Source data
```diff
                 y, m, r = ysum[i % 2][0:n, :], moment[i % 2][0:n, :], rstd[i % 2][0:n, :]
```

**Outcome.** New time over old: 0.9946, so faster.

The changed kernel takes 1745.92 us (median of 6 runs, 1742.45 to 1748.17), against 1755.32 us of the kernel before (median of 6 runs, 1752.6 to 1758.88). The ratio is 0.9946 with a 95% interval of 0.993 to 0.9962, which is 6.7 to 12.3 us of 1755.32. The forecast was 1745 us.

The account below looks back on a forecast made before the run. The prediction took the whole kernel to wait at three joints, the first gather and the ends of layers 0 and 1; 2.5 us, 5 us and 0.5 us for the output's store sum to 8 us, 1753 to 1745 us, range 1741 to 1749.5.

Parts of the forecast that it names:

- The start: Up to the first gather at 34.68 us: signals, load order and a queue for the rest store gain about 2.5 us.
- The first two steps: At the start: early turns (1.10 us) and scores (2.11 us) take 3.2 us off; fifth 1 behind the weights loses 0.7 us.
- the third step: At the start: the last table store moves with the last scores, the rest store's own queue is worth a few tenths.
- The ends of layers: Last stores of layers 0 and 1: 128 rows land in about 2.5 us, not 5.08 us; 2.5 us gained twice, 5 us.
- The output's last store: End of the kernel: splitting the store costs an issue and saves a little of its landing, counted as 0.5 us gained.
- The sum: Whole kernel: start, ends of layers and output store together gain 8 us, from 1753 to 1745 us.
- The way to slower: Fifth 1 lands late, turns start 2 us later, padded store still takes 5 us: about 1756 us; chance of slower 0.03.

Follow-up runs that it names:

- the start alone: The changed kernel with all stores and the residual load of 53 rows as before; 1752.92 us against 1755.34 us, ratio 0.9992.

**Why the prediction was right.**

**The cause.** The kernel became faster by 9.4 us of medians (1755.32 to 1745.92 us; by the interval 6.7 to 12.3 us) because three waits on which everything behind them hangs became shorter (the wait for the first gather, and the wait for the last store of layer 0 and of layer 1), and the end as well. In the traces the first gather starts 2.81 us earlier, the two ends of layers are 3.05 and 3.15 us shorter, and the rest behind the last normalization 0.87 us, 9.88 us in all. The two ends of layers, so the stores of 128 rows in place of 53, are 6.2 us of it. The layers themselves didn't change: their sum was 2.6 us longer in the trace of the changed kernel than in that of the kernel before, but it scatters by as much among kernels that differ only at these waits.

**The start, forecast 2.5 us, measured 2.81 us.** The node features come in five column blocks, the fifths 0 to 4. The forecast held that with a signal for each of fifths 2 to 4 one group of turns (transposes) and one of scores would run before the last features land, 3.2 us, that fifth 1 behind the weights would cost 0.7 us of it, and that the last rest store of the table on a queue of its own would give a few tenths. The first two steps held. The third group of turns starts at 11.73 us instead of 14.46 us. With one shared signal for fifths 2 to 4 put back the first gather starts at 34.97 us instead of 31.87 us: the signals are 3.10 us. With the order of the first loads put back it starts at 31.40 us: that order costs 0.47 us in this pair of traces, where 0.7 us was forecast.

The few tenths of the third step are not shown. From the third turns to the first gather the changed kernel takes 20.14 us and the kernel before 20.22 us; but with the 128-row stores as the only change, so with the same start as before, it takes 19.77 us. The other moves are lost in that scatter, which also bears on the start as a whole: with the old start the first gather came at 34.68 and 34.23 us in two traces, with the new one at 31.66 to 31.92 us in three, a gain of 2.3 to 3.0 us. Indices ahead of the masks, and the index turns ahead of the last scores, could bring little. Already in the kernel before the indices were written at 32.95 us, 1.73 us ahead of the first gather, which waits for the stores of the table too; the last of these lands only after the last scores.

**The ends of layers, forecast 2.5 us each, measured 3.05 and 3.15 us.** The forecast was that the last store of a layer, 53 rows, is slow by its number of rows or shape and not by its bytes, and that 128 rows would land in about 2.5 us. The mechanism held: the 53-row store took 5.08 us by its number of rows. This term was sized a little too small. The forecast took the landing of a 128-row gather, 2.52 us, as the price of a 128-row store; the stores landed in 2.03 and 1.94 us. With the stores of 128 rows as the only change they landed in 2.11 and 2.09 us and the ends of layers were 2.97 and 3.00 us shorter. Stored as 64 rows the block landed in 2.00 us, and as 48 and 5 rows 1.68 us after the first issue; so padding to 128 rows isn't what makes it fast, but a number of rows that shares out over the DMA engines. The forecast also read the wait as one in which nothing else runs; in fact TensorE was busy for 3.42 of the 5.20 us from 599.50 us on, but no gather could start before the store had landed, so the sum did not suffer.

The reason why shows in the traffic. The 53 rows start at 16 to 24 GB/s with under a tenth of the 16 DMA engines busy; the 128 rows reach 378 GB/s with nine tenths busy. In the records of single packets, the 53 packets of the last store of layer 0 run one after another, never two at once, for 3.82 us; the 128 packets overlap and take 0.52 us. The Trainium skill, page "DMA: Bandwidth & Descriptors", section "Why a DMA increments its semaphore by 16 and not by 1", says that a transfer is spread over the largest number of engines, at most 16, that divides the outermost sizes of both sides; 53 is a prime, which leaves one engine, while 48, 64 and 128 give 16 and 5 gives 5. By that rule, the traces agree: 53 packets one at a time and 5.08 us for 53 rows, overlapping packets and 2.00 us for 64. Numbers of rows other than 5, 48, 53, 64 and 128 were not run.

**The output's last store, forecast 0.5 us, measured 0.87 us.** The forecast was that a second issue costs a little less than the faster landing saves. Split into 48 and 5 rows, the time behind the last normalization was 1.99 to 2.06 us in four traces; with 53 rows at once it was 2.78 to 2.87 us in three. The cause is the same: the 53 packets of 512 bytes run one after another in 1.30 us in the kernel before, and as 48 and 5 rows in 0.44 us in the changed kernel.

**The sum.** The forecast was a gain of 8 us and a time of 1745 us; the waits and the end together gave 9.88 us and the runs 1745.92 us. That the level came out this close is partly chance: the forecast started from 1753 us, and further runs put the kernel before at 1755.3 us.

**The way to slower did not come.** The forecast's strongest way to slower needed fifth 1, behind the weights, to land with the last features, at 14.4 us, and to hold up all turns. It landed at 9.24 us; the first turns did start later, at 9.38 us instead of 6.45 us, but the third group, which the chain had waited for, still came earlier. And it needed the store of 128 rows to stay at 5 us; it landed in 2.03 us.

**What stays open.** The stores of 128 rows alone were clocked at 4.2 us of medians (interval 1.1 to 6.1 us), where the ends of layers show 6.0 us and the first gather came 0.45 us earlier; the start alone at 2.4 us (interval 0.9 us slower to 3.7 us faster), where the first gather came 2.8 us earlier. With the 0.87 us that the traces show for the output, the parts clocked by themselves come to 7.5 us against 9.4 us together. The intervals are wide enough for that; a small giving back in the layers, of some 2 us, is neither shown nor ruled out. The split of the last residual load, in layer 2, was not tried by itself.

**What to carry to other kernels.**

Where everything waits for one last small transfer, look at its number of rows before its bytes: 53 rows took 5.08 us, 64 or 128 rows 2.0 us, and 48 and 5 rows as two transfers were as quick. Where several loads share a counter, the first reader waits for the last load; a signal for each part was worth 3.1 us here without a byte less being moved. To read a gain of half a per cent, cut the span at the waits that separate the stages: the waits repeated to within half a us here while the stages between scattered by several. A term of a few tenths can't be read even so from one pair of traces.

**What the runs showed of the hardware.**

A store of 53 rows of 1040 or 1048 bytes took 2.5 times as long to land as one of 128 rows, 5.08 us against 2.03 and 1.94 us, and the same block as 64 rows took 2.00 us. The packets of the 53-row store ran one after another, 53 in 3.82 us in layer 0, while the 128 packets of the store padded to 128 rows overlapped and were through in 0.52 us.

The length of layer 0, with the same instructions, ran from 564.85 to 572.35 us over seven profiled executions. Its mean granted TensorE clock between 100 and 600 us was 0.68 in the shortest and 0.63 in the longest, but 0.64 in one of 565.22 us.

**What you will do**:
Only the lines above starting with the one with "0.9946, so faster." and going through the one with "- The first" are to be copied, word for word and with both ends kept.

**Exercise result**:
**Outcome.** New time over old: 0.9946, so faster.

The changed kernel takes 1745.92 us (median of 6 runs, 1742.45 to 1748.17), against 1755.32 us of the kernel before (median of 6 runs, 1752.6 to 1758.88). The ratio is 0.9946 with a 95% interval of 0.993 to 0.9962, which is 6.7 to 12.3 us of 1755.32. The forecast was 1745 us.

The account below looks back on a forecast made before the run. The prediction took the whole kernel to wait at three joints, the first gather and the ends of layers 0 and 1; 2.5 us, 5 us and 0.5 us for the output's store sum to 8 us, 1753 to 1745 us, range 1741 to 1749.5.

Parts of the forecast that it names:

- The start: Up to the first gather at 34.68 us: signals, load order and a queue for the rest store gain about 2.5 us.
- The first two steps: At the start: early turns (1.10 us) and scores (2.11 us) take 3.2 us off; fifth 1 behind the weights loses 0.7 us.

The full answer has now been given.